Ia selanjutnya meminta pernyataan bahwa tindakan tergugat yang menyadap konsultasi/percakapan rahasia dengan pengacaranya, merupakan bentuk pengingkaran haknya, antara lain.

Oleh karena itu, Kanu meminta perintah untuk menahan dan melarang terdakwa melakukan tindakan penyitaan paksa dan fotokopi dokumen hukum rahasia yang dibawa kepadanya di fasilitas penahanan oleh pengacaranya.

Ia juga meminta perintah yang mengamanatkan para tergugat untuk secara tanggung renteng membayar sejumlah N1 miliar sebagai ganti rugi atas kerugian mental, emosional, psikologis, dan kerugian lain yang dideritanya akibat pelanggaran haknya, antara lain.

Namun dalam pernyataan tertulis balasan yang bertanggal dan diajukan oleh DSS pada 12 Maret, pihak keamanan membantah tuduhan yang dilontarkan terhadapnya.

Dalam permohonan yang diajukan oleh Yamuje Benye, staf Departemen Hukum, ia mengatakan 11 paragraf dalam surat pernyataan Kanu tidak benar.

Dia menegaskan bahwa Kanu berada dalam tahanan DSS yang aman dan terjamin dan dia tidak ditahan di sel isolasi.

Menurut Benye, pemohon (Kanu) diperbolehkan mengakses anggota keluarga dan tim pengacaranya pada hari kunjungannya tanpa hambatan apapun.

Ia berdalih, Pimpinan IPOB diperbolehkan berinteraksi dan berkonsultasi dengan kuasa hukumnya pada hari kunjungannya tanpa ada campur tangan apa pun.

Ia mengatakan tidak ada waktu material di mana personel DSS menyita atau menyita dokumen yang dibawa ke Kanu oleh pengacaranya atau orang lain.

Dia menambahkan bahwa personel mereka tidak pernah menolak kebebasan profesional pengacara Kanu untuk melakukan tugas sah mereka untuk berdiskusi, berkonsultasi, dan berinteraksi dengannya.

“Penasihat pemohon diperbolehkan untuk memoderasi catatan ukuran atau pembalut untuk kunjungan tersebut, namun pertukaran materi yang mengedepankan cita-cita IPOB (subyek persidangan pidana pemohon) ditolak dan ditolak dengan keras.

Pemohon secara konsisten meminta agar berbagai buku doa dan materi keagamaan dibawakan kepadanya sebagai bagian dari hak asasi manusianya;” dia berkata.
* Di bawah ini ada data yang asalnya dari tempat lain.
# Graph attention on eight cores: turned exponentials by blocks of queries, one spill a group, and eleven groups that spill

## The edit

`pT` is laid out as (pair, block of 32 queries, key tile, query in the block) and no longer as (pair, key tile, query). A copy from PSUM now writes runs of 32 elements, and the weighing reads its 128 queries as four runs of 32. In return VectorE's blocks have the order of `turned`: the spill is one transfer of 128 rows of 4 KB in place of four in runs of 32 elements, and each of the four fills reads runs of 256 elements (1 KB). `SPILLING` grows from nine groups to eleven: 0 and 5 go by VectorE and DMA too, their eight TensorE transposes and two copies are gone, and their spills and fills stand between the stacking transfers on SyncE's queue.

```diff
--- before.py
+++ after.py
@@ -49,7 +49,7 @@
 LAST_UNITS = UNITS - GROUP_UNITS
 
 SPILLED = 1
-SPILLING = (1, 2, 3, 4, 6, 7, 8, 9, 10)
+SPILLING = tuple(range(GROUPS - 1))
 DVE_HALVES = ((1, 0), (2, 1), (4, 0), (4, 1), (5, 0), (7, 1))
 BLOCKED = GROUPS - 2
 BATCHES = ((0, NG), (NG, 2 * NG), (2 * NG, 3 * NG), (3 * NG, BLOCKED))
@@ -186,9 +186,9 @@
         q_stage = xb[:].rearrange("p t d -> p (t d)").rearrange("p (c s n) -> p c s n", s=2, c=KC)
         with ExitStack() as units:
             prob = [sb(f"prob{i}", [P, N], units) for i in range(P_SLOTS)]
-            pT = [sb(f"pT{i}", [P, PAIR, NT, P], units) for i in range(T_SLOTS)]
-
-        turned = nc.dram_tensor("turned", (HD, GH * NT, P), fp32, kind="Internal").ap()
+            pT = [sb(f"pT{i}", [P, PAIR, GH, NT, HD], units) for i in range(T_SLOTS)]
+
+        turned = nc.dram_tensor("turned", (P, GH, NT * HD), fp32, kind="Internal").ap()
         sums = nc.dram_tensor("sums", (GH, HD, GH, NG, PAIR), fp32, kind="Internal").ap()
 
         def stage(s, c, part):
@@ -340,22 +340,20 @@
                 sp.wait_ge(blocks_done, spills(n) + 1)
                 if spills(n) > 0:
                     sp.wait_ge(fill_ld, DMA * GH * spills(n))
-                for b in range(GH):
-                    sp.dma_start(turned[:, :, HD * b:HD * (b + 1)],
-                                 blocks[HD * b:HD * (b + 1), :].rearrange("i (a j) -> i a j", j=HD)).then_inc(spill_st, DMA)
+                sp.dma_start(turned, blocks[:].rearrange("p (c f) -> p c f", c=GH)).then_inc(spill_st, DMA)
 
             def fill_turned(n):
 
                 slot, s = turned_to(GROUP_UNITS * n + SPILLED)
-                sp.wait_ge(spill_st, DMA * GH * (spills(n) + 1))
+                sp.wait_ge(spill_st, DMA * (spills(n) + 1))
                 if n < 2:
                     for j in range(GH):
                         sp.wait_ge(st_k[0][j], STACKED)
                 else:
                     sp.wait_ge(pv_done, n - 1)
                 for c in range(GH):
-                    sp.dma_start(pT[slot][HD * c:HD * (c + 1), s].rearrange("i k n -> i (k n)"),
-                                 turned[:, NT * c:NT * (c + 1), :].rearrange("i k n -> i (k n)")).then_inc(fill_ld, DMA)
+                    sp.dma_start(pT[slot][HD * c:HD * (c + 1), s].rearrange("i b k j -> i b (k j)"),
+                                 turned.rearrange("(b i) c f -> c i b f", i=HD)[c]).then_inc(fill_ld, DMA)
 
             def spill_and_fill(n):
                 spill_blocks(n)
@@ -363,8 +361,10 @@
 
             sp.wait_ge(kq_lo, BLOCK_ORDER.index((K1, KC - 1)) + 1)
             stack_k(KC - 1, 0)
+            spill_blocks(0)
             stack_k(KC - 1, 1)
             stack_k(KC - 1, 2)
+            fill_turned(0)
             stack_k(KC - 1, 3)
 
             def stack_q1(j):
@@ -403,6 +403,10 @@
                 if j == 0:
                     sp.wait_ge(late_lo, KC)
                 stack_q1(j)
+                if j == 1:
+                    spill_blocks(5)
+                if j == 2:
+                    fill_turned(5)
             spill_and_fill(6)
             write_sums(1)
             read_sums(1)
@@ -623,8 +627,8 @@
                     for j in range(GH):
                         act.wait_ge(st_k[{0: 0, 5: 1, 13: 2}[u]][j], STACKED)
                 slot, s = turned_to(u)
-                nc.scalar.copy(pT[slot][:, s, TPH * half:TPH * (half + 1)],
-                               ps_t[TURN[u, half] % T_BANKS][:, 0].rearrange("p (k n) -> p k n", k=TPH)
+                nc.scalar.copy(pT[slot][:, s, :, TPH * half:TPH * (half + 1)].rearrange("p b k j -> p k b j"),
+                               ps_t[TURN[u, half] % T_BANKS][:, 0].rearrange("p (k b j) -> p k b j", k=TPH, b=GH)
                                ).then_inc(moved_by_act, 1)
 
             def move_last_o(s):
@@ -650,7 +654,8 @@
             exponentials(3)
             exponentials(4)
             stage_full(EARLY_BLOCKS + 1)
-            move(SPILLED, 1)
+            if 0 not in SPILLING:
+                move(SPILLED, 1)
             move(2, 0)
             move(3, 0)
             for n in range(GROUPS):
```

Benye menegaskan bahwa Hakim Binta Nyako, yang memimpin persidangan pidana Kanu, selalu berpendapat bahwa kunjungan kepadanya harus selalu di bawah pengawasan karena itu adalah praktik terbaik di seluruh dunia.
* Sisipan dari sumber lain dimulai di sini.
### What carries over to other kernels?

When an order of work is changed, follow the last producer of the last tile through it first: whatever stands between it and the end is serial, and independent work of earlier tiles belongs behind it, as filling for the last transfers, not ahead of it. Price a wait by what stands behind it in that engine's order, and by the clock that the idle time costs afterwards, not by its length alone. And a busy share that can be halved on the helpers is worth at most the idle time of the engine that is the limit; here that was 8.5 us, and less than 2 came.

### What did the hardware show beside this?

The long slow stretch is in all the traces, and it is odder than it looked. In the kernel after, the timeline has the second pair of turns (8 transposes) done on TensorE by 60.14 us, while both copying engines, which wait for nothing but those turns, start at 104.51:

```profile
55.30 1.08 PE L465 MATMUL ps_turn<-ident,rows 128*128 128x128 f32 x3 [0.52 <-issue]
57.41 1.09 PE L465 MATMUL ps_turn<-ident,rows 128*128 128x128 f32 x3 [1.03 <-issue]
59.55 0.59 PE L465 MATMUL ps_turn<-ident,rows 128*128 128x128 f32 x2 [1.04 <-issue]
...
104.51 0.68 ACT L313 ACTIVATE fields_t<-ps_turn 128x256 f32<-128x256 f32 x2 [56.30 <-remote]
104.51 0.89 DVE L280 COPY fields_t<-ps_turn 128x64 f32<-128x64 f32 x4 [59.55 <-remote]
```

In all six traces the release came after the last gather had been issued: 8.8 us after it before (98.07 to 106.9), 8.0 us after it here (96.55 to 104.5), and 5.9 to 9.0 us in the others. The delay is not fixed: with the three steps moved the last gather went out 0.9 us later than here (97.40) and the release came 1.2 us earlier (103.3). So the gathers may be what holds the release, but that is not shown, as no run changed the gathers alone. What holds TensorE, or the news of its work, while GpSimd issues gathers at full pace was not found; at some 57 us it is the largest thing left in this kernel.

Menurutnya, pemohon (Kanu) beserta kuasa hukumnya diberi izin berkonsultasi dan berinteraksi pada hari kunjungan di salah satu fasilitas wawancara terbaik milik DSS guna menjamin kenyamanan maksimal bagi pemohon dan pengunjungnya.

Pejabat tersebut, yang membantah tuduhan bahwa personel biasanya merekam interaksi mereka selama kunjungan, mengatakan “tidak ada dasar untuk menguping dan merekam percakapan mereka.”

Dia mengatakan sesuai dengan Prosedur Operasi Standar (SOP) Layanan Keamanan Negara, semua pengunjung fasilitasnya harus menjalani pemeriksaan keamanan rutin normal dan barang-barang yang mereka miliki dipindai.

Menurutnya, hal itu untuk menghindari masuknya bahan-bahan tak berizin ke dalam fasilitas tersebut.

Benye mengatakan bahwa gugatan instan tersebut merupakan penyalahgunaan proses pengadilan, Kanu, karena mengajukan permasalahan yang sama di hadapan Hakim Nyako dan permasalahan tersebut hanya untuk diputuskan.

FRN dan AGF, dalam kontra-pernyataan tertulis, juga mendesak pengadilan untuk menolak gugatan tersebut karena merupakan penyalahgunaan proses pengadilan.